• _WHAT IS EXPECTED_
Extract every line of the material that holds the string "could".

• _SOURCE MATERIAL_
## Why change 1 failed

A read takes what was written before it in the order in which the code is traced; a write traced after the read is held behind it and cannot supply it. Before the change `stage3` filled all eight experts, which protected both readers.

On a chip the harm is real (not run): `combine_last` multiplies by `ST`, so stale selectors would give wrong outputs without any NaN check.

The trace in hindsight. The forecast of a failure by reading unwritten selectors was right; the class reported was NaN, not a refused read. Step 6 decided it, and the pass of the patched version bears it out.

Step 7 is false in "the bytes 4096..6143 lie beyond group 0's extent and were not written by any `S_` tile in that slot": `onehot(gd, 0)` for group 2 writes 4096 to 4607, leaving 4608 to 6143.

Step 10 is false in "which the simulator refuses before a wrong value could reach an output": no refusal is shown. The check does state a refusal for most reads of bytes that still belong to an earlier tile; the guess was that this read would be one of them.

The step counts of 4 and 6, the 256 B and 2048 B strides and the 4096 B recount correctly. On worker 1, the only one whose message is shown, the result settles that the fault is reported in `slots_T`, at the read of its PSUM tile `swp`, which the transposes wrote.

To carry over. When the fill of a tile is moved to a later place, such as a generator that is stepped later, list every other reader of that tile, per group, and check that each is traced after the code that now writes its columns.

* * *

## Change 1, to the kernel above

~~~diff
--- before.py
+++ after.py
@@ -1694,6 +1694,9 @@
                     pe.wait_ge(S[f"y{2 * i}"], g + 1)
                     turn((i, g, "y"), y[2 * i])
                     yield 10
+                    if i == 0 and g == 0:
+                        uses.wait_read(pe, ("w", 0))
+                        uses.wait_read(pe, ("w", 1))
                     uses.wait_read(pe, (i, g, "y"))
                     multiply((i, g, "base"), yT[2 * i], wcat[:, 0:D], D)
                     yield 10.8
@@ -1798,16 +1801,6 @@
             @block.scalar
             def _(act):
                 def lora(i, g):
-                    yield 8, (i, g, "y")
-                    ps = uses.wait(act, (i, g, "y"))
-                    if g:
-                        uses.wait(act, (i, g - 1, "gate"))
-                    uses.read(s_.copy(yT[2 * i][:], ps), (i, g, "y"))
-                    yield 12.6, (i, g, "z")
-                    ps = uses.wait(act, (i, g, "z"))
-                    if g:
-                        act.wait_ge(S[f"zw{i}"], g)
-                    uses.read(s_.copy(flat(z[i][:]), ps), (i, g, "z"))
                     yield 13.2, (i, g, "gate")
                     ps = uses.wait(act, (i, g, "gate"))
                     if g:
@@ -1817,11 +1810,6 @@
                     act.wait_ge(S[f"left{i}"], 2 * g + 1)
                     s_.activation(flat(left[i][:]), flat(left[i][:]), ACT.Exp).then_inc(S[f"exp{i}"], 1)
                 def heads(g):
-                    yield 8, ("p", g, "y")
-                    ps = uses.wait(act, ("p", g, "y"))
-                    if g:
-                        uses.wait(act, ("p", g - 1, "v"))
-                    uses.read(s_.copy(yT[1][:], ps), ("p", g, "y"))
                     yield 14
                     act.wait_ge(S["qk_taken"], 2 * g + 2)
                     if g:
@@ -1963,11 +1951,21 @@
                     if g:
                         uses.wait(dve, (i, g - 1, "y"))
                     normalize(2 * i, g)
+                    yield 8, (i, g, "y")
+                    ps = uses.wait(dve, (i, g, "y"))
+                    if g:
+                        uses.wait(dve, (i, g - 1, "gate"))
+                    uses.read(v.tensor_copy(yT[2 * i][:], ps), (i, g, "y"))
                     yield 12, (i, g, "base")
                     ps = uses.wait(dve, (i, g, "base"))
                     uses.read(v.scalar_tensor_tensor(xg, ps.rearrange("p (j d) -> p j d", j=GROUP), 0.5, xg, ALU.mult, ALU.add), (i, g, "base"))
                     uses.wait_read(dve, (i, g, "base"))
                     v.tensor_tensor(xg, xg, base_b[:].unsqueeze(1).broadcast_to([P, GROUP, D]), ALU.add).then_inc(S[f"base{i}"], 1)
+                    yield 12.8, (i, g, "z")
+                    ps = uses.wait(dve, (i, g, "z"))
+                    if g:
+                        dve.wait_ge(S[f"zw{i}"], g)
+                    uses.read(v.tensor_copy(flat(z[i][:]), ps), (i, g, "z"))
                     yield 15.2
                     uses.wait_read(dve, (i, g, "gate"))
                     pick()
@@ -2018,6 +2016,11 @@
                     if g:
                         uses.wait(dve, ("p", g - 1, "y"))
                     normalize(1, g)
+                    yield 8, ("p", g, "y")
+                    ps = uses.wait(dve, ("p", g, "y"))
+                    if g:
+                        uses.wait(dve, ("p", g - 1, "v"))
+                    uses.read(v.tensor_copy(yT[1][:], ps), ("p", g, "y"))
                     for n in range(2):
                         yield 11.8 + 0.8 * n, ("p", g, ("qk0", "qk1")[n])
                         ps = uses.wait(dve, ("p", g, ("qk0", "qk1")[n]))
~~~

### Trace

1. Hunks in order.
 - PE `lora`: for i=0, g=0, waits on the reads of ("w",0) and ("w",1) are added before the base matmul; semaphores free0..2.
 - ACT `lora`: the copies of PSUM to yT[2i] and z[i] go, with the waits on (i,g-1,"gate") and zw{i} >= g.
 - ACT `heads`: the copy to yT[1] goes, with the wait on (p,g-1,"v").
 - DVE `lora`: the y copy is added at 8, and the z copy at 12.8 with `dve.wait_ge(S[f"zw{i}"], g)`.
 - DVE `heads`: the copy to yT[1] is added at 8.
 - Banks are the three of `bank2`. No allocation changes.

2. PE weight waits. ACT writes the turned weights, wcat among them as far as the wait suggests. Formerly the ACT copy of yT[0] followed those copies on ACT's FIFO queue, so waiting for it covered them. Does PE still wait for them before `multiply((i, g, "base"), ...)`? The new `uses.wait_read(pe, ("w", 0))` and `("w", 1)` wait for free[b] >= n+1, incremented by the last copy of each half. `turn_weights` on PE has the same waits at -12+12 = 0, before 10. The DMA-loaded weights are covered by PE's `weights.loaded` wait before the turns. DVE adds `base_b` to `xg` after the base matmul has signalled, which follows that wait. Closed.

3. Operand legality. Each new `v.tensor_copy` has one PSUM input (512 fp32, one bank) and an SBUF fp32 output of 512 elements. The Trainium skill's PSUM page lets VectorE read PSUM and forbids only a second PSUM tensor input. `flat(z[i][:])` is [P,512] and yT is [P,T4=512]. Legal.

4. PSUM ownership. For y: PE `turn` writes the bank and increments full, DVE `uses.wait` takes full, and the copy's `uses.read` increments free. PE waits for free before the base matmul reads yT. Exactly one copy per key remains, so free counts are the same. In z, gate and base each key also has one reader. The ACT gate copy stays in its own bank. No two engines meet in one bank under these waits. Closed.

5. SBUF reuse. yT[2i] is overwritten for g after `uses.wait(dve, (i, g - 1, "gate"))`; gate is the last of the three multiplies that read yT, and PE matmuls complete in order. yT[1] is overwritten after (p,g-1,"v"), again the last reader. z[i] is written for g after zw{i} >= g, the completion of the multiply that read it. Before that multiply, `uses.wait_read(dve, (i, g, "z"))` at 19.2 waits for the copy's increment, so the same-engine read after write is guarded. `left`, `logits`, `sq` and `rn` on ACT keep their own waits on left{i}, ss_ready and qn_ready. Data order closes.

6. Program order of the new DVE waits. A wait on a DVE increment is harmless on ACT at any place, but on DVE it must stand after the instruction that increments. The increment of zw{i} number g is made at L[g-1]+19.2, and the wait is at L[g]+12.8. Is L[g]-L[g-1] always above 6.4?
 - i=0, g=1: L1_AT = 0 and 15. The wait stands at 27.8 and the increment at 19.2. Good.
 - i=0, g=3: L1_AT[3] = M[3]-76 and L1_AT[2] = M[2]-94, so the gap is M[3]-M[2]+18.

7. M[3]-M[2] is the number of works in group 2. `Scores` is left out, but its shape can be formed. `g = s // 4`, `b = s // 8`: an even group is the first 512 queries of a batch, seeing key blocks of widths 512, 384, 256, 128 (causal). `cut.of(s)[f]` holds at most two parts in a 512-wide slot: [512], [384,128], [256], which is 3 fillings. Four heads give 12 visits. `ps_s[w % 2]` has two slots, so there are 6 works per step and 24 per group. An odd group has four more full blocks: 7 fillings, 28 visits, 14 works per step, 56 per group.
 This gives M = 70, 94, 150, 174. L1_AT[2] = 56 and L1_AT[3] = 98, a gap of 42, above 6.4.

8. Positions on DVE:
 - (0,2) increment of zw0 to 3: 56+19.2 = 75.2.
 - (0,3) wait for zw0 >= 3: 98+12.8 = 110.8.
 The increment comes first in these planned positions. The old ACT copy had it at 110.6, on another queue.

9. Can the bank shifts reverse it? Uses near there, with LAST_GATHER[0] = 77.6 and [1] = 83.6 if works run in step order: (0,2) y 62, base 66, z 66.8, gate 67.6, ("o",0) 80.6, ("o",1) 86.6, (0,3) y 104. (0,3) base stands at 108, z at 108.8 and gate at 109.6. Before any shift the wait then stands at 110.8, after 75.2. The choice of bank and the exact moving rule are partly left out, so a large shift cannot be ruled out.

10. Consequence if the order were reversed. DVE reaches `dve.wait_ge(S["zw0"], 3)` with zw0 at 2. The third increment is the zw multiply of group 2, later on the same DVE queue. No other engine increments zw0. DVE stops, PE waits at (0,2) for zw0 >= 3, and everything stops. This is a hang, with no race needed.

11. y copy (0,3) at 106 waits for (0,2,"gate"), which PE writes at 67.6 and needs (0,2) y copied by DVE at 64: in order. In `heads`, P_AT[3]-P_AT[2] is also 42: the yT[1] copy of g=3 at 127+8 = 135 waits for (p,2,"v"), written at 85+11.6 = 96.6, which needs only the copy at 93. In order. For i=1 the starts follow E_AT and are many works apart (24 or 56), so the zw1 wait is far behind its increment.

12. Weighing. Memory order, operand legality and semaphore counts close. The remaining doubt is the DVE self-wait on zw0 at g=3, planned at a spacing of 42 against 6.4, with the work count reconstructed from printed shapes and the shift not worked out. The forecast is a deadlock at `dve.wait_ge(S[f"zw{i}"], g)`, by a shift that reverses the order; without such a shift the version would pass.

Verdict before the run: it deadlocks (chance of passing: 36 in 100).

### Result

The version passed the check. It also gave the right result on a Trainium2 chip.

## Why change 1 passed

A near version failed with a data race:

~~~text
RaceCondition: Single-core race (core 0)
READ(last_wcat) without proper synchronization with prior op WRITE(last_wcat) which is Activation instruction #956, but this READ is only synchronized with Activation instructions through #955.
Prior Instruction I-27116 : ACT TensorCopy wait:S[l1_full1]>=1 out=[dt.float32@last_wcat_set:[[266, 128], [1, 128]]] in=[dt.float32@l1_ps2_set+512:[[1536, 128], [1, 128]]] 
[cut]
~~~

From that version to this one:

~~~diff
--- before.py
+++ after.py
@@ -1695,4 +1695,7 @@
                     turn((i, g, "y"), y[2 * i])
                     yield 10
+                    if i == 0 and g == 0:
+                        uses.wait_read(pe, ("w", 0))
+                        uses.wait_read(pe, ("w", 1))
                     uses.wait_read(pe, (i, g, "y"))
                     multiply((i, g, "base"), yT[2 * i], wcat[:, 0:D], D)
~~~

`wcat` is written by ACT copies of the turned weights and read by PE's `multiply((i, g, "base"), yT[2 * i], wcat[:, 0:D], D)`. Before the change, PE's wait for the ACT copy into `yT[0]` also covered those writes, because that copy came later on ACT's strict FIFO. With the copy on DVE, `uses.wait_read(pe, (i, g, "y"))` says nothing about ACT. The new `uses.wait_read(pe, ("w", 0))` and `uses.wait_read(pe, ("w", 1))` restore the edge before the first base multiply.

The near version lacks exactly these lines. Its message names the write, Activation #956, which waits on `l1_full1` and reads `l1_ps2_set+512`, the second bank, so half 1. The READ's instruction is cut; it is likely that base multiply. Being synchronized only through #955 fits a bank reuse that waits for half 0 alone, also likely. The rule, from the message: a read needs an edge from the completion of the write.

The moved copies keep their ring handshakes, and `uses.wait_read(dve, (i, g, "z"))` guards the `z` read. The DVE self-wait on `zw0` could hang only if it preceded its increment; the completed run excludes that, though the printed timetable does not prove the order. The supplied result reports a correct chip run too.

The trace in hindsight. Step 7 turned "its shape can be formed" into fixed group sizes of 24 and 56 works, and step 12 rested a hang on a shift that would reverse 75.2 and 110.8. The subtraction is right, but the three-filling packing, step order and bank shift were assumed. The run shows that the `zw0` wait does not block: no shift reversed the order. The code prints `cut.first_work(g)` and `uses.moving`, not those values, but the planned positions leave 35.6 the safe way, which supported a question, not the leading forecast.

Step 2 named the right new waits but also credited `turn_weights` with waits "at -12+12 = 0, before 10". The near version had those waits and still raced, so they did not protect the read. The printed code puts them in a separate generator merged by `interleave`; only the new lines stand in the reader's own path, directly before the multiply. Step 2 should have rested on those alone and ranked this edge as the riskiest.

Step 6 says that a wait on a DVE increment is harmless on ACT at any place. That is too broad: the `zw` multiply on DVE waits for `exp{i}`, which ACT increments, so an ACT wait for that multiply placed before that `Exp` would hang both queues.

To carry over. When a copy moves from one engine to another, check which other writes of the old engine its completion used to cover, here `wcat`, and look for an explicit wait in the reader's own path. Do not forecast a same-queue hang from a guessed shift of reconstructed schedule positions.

• _SOLVED PROBLEM_
Step 10 is false in "which the simulator refuses before a wrong value could reach an output": no refusal is shown. The check does state a refusal for most reads of bytes that still belong to an earlier tile; the guess was that this read would be one of them.
The moved copies keep their ring handshakes, and `uses.wait_read(dve, (i, g, "z"))` guards the `z` read. The DVE self-wait on `zw0` could hang only if it preceded its increment; the completed run excludes that, though the printed timetable does not prove the order. The supplied result reports a correct chip run too.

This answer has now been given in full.